また、仕事や学業上の困難が依存症レベルの飲酒行動と関連することが示唆されました。一方で、低所得者層では他の層より依存症疑いの割合が高くなかったことから、仕事上の困難により生じた低所得状態が(それによるストレス等を介して)飲酒行動を悪化させたとは断定しがたく、この結果の背景についてはより詳細な分析が必要です。

一方、解釈の困難な結果もいくつか示されました。まず、運動量の増加と依存症疑との関連です。生活習慣の乱れが依存症のリスク増大につながることは想像に難くないですが、運動の増大が依存症レベルの飲酒行動と関連していたことについての解釈が難しく、これについてもさらなる検討が必要です。また、COVID-19関連の不安の減少が依存症疑いと関連するという結果も解釈の難しいところです。この不安については「COVID-19に関するニュースを見て緊張や不安を感じた」という項目を用いて尋ねており、そのようなニュースを見ている状況に限定されているため、依存症レベルの飲酒行動を伴う人々でそれを見ていない人が多く含まれている可能性もあります。
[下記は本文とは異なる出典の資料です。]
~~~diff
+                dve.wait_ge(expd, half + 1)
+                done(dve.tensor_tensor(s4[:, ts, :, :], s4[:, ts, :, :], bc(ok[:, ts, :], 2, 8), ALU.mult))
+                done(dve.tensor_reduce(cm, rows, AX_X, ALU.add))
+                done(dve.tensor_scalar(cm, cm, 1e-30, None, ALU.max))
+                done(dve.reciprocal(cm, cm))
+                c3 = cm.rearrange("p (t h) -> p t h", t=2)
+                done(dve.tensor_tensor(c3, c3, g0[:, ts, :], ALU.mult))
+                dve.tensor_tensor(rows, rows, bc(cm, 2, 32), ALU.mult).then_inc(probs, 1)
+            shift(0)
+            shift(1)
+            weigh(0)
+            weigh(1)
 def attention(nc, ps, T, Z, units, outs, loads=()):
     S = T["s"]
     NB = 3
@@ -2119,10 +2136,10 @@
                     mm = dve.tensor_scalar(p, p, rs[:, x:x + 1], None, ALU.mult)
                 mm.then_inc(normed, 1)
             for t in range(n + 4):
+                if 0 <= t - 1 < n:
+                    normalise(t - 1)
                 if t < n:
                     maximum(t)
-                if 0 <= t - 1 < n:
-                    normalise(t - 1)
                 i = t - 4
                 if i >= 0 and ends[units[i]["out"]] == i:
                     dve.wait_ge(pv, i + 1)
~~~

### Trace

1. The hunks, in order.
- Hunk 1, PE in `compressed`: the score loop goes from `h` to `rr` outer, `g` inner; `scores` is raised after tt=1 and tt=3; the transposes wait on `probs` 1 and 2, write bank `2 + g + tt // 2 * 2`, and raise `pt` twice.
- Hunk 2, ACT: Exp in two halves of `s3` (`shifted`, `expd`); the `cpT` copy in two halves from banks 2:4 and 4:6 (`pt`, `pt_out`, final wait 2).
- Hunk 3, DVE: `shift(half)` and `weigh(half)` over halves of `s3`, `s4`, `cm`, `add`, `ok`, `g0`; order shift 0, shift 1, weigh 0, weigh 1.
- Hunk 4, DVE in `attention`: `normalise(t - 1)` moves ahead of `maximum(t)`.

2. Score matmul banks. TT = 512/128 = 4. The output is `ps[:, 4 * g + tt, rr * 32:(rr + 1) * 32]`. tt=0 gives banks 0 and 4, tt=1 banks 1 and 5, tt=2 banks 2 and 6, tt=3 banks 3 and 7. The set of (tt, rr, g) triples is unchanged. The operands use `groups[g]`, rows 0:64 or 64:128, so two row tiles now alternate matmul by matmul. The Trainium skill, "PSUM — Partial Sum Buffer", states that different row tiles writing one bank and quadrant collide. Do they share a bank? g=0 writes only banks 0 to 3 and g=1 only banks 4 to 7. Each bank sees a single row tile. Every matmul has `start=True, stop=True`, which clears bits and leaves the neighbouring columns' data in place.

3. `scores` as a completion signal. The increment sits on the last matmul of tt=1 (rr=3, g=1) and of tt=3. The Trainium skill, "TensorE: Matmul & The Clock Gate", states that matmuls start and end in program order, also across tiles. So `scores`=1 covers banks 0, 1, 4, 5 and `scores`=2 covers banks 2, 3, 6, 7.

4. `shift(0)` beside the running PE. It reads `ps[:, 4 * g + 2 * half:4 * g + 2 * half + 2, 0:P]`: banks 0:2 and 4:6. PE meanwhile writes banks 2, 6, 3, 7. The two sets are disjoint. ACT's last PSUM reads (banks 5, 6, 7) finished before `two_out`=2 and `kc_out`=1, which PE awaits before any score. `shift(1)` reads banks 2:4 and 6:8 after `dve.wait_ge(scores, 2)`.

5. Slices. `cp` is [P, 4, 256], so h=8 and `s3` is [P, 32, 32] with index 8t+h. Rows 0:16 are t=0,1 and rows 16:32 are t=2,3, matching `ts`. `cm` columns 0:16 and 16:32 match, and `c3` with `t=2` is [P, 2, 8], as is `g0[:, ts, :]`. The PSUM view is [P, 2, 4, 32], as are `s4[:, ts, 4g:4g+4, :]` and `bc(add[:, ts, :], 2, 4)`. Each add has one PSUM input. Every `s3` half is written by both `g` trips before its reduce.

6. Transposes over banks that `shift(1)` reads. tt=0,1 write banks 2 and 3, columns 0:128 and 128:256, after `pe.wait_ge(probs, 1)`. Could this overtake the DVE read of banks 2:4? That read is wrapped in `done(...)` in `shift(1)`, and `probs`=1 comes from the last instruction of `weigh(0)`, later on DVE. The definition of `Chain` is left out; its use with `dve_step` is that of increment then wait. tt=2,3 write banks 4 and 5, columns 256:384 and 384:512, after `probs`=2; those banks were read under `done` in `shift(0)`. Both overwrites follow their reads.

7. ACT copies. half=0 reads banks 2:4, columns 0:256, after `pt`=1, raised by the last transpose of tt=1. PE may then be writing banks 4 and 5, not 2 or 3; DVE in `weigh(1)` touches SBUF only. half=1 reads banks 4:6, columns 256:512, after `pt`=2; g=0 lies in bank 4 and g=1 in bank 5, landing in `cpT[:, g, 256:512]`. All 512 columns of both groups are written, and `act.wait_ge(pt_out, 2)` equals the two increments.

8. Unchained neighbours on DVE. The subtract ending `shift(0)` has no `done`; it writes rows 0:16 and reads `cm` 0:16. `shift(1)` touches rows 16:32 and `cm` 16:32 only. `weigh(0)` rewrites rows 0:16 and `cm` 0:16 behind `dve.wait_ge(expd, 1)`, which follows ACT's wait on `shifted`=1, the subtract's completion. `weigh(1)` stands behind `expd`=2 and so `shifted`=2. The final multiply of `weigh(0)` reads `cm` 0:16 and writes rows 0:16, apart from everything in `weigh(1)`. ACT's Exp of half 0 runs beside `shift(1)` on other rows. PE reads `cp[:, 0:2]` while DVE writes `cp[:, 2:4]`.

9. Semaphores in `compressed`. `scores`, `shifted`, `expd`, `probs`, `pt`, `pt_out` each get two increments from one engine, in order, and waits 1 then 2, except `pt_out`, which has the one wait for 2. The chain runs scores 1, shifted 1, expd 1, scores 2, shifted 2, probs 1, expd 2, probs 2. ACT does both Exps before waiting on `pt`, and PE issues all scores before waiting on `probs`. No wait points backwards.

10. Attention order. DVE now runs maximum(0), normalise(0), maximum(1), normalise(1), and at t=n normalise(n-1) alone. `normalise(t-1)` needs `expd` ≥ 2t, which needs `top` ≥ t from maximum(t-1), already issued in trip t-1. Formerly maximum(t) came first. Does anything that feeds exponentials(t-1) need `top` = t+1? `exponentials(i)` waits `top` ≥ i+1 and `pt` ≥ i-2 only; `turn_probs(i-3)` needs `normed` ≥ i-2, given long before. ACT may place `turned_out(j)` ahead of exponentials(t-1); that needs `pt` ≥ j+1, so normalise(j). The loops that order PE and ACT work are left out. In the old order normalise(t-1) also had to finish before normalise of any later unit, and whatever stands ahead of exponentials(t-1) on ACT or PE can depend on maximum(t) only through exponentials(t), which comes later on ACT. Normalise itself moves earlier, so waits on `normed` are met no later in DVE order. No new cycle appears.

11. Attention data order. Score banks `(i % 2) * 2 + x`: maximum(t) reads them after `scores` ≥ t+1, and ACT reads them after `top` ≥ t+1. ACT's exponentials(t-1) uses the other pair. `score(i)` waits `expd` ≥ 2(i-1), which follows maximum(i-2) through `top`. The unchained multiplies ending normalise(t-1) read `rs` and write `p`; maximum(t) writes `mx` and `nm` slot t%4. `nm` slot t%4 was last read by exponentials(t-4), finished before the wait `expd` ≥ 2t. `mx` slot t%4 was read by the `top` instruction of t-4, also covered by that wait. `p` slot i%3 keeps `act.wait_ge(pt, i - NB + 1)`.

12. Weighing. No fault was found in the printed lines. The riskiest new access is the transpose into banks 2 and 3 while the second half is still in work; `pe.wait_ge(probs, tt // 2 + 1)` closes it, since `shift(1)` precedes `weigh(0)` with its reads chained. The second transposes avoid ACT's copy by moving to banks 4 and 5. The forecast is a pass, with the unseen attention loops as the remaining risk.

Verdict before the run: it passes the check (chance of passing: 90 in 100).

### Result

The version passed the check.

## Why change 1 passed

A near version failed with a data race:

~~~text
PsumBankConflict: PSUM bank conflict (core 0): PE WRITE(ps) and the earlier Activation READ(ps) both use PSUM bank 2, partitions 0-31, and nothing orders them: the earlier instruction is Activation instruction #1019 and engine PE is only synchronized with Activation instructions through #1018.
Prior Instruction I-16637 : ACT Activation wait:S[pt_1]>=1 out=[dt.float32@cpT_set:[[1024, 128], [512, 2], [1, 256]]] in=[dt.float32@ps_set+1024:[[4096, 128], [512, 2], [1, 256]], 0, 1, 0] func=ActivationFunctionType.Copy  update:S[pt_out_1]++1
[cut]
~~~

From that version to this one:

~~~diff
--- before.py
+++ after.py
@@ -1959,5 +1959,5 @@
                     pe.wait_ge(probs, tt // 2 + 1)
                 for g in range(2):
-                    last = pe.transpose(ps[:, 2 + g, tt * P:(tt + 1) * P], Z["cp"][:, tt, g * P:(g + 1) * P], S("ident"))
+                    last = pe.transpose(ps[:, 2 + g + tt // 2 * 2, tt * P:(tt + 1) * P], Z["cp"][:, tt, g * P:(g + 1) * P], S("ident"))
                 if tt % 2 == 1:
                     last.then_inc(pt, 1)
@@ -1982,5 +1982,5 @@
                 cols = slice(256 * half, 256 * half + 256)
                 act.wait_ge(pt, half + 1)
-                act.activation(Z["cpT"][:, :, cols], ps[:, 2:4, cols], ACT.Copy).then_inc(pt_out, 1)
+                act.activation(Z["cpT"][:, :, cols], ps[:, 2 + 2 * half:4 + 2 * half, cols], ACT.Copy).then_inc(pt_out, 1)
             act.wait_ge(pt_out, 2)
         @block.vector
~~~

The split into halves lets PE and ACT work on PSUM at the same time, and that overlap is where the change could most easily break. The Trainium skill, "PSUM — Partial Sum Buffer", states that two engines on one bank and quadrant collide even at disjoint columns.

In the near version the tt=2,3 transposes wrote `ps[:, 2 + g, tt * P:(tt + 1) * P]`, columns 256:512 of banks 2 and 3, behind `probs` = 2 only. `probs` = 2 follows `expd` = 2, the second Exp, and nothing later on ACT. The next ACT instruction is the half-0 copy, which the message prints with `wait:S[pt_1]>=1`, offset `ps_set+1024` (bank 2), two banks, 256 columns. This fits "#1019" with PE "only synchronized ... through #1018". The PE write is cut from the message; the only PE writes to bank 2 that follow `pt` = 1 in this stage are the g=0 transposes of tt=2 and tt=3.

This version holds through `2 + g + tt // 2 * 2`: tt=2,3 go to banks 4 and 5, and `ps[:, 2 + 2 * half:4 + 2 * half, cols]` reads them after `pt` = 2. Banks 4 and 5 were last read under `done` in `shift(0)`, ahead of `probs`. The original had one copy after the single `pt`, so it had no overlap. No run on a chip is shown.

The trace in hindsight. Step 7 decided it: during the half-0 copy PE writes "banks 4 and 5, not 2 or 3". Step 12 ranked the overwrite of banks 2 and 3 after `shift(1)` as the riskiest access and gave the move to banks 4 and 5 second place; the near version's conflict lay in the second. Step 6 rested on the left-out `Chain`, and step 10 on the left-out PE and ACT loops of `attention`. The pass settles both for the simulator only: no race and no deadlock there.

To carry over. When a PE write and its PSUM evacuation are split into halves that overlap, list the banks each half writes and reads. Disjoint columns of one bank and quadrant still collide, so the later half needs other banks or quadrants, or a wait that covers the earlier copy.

以上のことから、COVID-19の流行にともなう日常生活上の様々な困難が、深刻な飲酒状況と関連しており、こうした困難を抱える人々に対するサポートが必要であると考えられます。

今後、さらに長期的な追跡調査を行いながら、COVID-19パンデミック時にアルコール関連問題を起こしやすい心理的問題を持つ人々に対して最適な支援を行うための介入方法・システムを開発する必要があります。